Ce mardi 11 juillet, la Cour européenne des droits de l’Homme (CEDH) a donné raison à l’athlète sud-africaine Caster Semenya exclue des compétitions depuis 2019 car son taux de testostérone naturel dépasse la limite du règlement de la Fédération internationale d’athlétisme. 

  • Contexte

Caster Semenya a remporté la médaille d’or aux Jeux olympiques dans la catégorie 800 mètres en 2012 et en 2016, et est triple championne du monde sur cette même catégorie.

Mais ce beau palmarès n’est pas sans embûches. En 2018, la Fédération internationale d’athlétisme s’appuie sur des expertises jugées contestables par une partie de la communauté scientifiques et défini un seuil maximal de testostérone (5 nanomoles par litre de sang), pour concourir avec les femmes sur les distances allant de 400m au mile (1609m), seuil encore abaissé (2,5 nanomoles par litre de sang), et élargi à toutes les distances de courses en mars 2023.

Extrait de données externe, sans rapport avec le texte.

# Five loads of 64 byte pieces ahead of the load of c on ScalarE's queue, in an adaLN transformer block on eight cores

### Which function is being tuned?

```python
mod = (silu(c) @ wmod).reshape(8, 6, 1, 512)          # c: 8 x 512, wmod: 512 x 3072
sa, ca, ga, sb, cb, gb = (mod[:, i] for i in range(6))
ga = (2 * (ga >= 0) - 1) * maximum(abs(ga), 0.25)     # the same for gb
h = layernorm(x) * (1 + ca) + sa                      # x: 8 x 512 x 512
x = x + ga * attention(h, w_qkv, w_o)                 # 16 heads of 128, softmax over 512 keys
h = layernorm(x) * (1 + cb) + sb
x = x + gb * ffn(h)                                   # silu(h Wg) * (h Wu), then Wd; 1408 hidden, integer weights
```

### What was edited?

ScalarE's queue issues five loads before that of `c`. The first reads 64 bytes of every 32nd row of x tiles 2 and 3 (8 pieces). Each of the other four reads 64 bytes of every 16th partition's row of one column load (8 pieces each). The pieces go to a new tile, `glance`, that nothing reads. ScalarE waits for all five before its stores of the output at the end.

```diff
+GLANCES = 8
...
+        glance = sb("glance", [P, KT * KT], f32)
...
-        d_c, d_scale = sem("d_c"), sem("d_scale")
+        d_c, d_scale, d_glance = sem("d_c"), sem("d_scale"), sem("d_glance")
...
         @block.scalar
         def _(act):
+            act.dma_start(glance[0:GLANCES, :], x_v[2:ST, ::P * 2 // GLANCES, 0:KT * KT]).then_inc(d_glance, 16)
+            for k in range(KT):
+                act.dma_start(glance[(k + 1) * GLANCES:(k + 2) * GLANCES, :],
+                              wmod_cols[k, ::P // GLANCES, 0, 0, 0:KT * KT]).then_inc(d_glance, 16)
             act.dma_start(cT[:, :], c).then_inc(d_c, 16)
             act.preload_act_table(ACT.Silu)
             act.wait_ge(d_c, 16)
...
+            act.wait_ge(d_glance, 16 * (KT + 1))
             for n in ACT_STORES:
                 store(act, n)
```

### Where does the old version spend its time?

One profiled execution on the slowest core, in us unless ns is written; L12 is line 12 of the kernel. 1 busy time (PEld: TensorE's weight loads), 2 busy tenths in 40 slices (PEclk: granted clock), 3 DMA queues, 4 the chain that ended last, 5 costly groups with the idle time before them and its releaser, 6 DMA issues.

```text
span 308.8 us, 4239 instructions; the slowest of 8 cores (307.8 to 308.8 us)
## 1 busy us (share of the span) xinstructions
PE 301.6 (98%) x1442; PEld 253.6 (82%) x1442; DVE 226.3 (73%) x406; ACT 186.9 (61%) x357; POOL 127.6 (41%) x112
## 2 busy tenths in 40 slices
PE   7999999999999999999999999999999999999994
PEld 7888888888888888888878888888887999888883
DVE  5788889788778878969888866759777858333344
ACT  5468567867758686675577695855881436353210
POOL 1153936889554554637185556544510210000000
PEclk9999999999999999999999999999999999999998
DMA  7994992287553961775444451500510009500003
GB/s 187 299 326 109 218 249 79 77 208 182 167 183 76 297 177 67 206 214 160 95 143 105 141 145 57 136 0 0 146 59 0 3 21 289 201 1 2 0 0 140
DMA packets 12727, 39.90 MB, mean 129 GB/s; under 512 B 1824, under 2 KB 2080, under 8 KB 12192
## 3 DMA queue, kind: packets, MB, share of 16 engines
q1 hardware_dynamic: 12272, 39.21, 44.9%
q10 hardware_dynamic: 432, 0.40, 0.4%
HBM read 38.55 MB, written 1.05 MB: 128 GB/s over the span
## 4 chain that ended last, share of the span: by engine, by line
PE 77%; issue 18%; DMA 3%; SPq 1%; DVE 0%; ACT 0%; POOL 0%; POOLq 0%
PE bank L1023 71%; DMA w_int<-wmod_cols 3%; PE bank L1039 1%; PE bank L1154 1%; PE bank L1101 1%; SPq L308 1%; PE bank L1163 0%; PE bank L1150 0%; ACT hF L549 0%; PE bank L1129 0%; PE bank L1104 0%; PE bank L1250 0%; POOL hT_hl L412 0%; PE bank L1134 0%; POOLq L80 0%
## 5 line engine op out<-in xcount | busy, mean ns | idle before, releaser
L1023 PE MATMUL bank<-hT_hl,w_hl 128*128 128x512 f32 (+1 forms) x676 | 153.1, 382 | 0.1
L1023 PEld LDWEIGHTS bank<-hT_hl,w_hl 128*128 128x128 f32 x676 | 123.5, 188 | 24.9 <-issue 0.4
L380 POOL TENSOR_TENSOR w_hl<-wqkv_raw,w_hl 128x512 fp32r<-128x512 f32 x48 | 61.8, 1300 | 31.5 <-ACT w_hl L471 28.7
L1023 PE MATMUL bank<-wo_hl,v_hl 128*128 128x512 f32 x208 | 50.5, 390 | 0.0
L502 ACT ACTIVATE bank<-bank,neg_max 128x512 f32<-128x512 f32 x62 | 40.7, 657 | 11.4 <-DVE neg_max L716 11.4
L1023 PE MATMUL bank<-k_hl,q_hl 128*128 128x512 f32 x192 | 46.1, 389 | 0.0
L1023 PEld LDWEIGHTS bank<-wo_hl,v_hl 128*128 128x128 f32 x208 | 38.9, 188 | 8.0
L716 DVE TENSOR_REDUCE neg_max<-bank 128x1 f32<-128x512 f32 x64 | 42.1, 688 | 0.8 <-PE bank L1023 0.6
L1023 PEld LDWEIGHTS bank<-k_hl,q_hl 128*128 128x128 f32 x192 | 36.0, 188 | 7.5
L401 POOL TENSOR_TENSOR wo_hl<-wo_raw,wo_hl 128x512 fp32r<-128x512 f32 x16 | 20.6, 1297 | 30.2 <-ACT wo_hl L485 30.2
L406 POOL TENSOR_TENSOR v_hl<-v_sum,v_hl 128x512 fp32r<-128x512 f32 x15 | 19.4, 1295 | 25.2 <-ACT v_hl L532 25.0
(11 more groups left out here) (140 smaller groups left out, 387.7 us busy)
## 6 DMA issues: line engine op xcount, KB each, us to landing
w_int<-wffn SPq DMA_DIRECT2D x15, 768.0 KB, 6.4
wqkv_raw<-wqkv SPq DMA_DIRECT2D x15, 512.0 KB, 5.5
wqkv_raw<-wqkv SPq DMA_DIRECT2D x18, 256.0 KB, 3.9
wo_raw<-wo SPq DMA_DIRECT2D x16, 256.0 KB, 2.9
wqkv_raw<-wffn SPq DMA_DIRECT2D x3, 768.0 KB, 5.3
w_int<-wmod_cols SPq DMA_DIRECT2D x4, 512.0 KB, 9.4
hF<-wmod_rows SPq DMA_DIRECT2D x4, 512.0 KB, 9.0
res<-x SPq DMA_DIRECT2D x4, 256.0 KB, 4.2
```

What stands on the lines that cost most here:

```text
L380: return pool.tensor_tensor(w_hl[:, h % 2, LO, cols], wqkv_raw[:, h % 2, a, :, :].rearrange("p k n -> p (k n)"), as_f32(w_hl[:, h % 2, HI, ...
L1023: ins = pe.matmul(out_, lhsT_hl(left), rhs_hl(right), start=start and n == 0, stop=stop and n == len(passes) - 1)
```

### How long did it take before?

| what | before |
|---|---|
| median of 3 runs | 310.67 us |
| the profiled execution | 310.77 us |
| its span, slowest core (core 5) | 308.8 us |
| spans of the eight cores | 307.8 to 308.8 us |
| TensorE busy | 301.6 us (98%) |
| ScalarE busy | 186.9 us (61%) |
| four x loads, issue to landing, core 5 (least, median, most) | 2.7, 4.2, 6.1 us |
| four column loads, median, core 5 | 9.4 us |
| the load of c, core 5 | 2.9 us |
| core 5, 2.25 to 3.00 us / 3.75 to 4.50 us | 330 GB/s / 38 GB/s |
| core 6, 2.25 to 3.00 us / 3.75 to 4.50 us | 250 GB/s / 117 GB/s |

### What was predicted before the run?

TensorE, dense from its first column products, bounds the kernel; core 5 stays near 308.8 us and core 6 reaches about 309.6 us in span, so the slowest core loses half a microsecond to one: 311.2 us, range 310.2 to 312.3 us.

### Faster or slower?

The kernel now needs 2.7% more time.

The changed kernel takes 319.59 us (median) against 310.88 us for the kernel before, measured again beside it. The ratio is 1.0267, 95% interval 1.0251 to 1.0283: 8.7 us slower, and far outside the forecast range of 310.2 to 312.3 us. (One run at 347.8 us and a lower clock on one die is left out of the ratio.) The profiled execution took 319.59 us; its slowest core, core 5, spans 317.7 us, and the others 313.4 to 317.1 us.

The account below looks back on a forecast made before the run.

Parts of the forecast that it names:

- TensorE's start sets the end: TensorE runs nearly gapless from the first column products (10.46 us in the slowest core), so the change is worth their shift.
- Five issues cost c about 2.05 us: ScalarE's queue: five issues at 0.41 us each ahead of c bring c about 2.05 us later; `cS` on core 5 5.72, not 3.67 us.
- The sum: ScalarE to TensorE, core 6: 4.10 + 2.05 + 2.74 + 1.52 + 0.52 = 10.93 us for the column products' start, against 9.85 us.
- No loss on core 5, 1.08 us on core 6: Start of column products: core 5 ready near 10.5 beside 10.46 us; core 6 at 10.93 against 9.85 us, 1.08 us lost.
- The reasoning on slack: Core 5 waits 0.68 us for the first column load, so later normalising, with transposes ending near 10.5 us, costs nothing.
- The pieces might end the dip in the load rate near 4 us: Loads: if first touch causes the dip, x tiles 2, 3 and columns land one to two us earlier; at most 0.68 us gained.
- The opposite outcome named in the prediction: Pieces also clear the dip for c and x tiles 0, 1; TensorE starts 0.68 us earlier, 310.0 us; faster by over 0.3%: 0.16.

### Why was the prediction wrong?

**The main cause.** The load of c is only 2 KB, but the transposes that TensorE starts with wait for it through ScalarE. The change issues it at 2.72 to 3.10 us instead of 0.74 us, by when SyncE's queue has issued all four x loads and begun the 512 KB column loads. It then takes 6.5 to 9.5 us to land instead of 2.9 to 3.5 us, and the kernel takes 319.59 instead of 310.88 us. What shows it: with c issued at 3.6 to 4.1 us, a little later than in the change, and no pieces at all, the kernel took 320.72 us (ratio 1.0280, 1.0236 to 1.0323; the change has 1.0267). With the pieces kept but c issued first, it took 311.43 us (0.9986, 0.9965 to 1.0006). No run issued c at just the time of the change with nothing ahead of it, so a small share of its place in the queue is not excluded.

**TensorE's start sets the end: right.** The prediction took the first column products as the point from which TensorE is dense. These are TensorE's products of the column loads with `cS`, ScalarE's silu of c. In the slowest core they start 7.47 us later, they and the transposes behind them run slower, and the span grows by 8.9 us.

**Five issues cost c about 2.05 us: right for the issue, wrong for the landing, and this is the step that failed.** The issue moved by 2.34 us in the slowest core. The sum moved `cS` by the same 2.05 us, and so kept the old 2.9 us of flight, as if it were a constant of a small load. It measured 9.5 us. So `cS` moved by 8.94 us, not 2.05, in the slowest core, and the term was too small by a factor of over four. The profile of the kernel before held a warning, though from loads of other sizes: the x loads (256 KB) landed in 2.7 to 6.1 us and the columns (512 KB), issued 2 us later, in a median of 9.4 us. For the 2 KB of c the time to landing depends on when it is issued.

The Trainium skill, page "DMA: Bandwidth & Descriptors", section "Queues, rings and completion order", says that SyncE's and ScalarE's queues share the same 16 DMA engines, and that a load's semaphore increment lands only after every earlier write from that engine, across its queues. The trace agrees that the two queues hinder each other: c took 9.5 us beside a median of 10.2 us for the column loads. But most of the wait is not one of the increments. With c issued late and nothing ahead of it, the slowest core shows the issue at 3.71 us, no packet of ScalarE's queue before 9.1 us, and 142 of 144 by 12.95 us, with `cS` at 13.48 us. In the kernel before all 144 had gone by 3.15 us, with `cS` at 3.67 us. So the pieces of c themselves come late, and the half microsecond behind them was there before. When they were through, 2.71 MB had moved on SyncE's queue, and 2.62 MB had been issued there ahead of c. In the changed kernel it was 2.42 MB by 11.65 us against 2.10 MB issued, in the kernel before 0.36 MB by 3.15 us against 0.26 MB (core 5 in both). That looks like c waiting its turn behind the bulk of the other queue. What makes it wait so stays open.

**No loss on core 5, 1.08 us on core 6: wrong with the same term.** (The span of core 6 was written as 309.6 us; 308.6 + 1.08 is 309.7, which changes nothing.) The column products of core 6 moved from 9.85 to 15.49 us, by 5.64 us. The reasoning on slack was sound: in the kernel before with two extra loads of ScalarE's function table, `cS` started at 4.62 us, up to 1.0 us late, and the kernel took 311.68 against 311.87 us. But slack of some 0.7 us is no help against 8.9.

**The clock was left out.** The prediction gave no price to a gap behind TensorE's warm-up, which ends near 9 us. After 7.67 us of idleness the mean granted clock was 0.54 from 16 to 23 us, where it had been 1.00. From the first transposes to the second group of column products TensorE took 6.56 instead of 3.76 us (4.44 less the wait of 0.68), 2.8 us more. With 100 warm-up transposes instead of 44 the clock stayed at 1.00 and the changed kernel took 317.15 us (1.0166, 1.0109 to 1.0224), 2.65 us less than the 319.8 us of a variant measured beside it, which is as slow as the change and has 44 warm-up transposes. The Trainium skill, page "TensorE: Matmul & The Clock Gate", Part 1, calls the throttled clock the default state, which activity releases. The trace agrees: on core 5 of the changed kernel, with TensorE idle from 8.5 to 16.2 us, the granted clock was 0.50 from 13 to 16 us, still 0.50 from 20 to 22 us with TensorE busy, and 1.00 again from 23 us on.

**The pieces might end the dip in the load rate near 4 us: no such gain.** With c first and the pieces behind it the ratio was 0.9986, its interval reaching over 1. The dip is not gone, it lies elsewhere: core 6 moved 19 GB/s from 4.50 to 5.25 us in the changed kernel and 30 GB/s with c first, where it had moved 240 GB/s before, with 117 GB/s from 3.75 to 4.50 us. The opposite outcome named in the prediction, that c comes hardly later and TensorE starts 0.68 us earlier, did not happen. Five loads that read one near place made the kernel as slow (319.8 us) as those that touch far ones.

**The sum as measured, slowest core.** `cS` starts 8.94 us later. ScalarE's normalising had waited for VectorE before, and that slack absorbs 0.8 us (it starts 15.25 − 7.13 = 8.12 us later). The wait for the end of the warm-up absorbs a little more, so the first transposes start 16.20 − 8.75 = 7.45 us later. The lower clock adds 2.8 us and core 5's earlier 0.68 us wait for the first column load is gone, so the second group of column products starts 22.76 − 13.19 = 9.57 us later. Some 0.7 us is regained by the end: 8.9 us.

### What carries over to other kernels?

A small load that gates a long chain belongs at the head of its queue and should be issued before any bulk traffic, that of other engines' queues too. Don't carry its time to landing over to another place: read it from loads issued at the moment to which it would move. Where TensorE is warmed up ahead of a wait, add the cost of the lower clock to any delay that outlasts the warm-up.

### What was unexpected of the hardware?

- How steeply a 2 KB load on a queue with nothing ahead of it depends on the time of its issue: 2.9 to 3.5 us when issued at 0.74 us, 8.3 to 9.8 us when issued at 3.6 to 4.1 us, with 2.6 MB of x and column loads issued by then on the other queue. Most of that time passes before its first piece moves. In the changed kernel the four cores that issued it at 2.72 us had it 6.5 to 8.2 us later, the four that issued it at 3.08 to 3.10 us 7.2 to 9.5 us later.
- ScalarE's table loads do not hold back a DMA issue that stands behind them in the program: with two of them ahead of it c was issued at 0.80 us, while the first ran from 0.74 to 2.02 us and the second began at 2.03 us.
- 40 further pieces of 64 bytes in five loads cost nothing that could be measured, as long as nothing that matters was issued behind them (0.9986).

Or, les athlètes hyperandrogènes comme Caster Semenya – qui présentent un taux de testostérone naturelle élevé en raison de différences de développement sexuel (DSD) - ont des taux de testostérone naturels entre 7,7 et 29,4 nmol/L. Elles doivent donc suivre un traitement pendant 6 mois et de manière ininterrompue pour faire chuter leur taux de testostérone sous cette limite. 

 

  • Est-ce éthique ?

Caster Semenya refuse de suivre ce traitement et d’être un « rat de laboratoire ». Depuis qu’elle a remporté, à 18 ans, la médaille d’or aux championnats d’Afrique juniors en battant son record personnel, des rumeurs et des spéculations sur son sexe ont circulé. Ces dernières se sont empirées lorsqu’elle a gagné sa première médaille d’or des championnats du monde au 800m. La championne livre notamment : « les gens veulent me fixer maintenant. Ils veulent me toucher ».

L’athlète refuse de mettre sa santé en danger pour rentrer dans la case « femme normale » qu’a tracé la Fédération internationale d’athlétisme pour « l'équité ». C’est pourquoi elle prône : « Je continuerai à me battre pour les droits humains des athlètes féminines, tant sur les pistes d'athlétisme qu'en dehors, jusqu'à ce que nous puissions toutes courir librement comme nous sommes nées. »

  • Recours en justice

Caster Semenya, refusant de suivre un traitement pour faire baisser son taux de testostérone, dépose une requête d’arbitrage en juin 2018 devant le Tribunal du Sport (TAS) contre ce règlement DSD. Cette instance, basée à Lausanne et dépendant donc du droit suisse, déboute sa demande en avril 2019, tout en mettant en garde l’IAAF (ancienne Fédération internationale d’athlétisme) du caractère discriminatoire du règlement.

L’athlète fait appel à cette décision et dépose en plus un recours civil devant le Tribunal fédéral suisse en mai 2019. Le tribunal suspend alors de manière provisoire ce règlement DSD, seulement pour Caster Semenya, le temps de traiter son recours, qu’il juge finalement infondé deux mois plus tard. Puis en 2020, la Cour suprême suisse confirme la décision du TAS, qui validait le règlement DSD limitant le taux de testostérone à 5 nmol/L. Caster Semenya continue sa lutte pour ses droits et se tourne alors vers la CEDH. 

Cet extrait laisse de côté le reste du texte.